[Data for processing — start]

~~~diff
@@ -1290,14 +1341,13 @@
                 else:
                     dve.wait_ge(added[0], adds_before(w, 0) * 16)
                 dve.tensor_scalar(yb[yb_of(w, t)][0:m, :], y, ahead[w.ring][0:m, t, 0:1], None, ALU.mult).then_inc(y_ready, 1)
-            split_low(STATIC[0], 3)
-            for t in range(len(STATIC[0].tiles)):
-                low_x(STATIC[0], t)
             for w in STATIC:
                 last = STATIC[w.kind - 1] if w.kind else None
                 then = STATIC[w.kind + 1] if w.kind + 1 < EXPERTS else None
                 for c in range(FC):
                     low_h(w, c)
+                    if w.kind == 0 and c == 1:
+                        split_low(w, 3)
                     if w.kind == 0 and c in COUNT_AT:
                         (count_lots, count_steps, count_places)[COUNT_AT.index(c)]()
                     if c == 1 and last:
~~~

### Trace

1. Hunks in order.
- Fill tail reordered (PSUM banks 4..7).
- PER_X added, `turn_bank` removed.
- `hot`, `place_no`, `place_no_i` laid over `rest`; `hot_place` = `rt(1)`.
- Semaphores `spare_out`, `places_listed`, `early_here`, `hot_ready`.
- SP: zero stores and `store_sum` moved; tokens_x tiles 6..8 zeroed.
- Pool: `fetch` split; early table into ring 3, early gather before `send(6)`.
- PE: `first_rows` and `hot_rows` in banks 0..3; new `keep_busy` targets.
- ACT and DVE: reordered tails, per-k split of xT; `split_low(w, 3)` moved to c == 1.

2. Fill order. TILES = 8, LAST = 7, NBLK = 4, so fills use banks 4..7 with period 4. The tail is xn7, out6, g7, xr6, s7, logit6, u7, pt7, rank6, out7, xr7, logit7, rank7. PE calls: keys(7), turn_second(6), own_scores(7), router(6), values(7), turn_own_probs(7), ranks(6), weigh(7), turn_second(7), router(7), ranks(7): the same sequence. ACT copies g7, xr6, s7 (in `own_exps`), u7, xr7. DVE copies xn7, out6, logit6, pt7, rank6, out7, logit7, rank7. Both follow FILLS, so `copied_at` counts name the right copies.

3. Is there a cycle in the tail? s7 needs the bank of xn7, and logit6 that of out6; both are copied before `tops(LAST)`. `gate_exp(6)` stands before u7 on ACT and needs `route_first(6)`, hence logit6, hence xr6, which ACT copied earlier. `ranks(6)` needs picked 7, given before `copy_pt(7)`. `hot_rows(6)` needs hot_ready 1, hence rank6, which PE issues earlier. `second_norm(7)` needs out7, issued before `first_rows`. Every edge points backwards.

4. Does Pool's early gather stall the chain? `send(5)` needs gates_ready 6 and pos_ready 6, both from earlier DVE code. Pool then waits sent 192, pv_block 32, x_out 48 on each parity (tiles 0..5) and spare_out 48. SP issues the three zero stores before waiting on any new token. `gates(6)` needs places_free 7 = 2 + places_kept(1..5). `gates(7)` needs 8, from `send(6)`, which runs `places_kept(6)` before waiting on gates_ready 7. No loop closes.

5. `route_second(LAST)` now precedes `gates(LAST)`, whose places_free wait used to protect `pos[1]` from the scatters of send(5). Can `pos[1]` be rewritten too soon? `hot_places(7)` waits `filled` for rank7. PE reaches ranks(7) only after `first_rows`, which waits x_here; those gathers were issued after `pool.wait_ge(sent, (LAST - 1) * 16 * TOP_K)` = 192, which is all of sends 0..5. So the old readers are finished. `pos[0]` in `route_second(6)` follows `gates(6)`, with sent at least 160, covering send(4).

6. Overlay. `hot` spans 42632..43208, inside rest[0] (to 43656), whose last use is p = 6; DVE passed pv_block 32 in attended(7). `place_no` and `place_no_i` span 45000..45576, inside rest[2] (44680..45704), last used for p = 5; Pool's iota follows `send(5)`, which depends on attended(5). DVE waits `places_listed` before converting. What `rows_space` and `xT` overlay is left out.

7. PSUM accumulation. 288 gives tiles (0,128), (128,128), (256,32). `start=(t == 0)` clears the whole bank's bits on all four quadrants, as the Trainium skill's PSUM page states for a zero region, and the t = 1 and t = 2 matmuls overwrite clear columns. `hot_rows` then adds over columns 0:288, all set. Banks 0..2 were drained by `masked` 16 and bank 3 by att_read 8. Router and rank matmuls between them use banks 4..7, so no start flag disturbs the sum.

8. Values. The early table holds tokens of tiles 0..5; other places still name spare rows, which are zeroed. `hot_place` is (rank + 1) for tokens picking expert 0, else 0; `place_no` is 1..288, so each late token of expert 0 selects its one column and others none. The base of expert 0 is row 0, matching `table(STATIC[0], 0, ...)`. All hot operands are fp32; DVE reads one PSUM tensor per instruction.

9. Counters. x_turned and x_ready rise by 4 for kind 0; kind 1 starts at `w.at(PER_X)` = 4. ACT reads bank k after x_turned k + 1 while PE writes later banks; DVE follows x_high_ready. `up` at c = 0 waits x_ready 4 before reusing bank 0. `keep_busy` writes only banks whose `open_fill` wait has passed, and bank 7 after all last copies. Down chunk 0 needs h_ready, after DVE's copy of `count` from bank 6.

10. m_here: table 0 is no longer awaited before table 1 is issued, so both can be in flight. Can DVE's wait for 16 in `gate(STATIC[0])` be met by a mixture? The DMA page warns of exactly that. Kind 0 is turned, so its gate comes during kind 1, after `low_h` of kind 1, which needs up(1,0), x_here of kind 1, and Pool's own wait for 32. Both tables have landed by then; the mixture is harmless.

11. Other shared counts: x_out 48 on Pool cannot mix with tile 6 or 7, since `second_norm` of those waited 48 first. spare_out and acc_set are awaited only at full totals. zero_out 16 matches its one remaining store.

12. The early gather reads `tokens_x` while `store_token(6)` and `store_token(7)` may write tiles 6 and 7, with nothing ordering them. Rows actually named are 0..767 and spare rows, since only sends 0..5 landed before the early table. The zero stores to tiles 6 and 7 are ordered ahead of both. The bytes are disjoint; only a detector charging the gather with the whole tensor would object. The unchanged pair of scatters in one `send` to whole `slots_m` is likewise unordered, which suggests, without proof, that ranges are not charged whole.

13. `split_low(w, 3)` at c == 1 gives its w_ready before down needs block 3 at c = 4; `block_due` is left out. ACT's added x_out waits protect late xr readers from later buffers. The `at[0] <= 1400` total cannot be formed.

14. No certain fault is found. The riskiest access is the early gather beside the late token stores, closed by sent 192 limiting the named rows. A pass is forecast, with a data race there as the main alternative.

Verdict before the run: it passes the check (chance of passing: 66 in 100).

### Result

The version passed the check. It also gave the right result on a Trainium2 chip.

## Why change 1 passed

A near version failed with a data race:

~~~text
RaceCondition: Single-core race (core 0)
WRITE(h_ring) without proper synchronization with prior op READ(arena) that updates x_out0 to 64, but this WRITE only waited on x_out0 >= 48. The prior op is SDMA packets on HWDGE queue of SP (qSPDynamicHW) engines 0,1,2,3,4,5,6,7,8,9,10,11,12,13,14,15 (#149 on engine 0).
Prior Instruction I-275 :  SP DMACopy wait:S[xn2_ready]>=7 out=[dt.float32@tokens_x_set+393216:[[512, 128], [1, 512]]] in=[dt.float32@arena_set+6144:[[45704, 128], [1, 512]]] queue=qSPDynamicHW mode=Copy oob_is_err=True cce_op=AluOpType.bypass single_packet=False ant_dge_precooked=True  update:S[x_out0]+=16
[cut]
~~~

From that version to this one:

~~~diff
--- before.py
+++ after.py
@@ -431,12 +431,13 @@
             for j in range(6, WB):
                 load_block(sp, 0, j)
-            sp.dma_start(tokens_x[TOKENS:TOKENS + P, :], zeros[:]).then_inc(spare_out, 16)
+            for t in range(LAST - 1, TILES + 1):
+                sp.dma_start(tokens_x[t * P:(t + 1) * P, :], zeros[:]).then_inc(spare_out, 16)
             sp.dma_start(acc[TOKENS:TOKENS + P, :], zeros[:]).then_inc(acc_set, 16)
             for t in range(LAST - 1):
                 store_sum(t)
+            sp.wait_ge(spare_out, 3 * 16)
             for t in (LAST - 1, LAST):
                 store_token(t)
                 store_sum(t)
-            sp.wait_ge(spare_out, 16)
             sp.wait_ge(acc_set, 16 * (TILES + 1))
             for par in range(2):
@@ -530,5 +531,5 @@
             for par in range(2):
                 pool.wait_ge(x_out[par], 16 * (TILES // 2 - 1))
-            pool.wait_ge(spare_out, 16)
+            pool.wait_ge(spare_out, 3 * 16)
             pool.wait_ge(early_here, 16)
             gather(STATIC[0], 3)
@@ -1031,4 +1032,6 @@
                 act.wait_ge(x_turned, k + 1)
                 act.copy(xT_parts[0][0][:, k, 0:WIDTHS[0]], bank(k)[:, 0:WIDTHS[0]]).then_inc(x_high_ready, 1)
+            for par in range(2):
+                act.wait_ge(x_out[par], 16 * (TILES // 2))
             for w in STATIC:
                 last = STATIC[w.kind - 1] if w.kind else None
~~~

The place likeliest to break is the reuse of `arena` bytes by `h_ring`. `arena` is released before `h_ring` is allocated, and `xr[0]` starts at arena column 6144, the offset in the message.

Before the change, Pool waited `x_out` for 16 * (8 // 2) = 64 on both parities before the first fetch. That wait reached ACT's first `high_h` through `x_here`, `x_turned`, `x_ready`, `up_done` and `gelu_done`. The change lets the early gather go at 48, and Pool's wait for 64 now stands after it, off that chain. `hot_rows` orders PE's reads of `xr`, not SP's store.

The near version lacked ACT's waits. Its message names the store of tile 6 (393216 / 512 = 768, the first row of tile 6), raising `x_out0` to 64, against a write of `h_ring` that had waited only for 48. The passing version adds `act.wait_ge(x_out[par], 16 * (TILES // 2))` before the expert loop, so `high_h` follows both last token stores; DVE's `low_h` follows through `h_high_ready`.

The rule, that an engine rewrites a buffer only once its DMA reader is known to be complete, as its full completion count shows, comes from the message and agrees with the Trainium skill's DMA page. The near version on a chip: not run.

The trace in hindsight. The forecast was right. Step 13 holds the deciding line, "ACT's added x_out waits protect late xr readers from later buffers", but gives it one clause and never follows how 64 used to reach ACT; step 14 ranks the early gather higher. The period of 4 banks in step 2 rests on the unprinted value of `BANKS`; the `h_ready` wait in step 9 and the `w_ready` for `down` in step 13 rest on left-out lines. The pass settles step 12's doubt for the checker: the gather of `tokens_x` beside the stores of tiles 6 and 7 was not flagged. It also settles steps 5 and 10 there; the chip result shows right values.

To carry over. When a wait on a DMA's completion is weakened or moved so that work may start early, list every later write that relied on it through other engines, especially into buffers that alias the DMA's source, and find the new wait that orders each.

[Data for processing — finish]

◆ **Task prompt**: Where the word "cannot" is present in a line of the listing, copy that line.

◆ **Solution to this task**:
11. Other shared counts: x_out 48 on Pool cannot mix with tile 6 or 7, since `second_norm` of those waited 48 first. spare_out and acc_set are awaited only at full totals. zero_out 16 matches its one remaining store.
13. `split_low(w, 3)` at c == 1 gives its w_ready before down needs block 3 at c = 4; `block_due` is left out. ACT's added x_out waits protect late xr readers from later buffers. The `at[0] <= 1400` total cannot be formed.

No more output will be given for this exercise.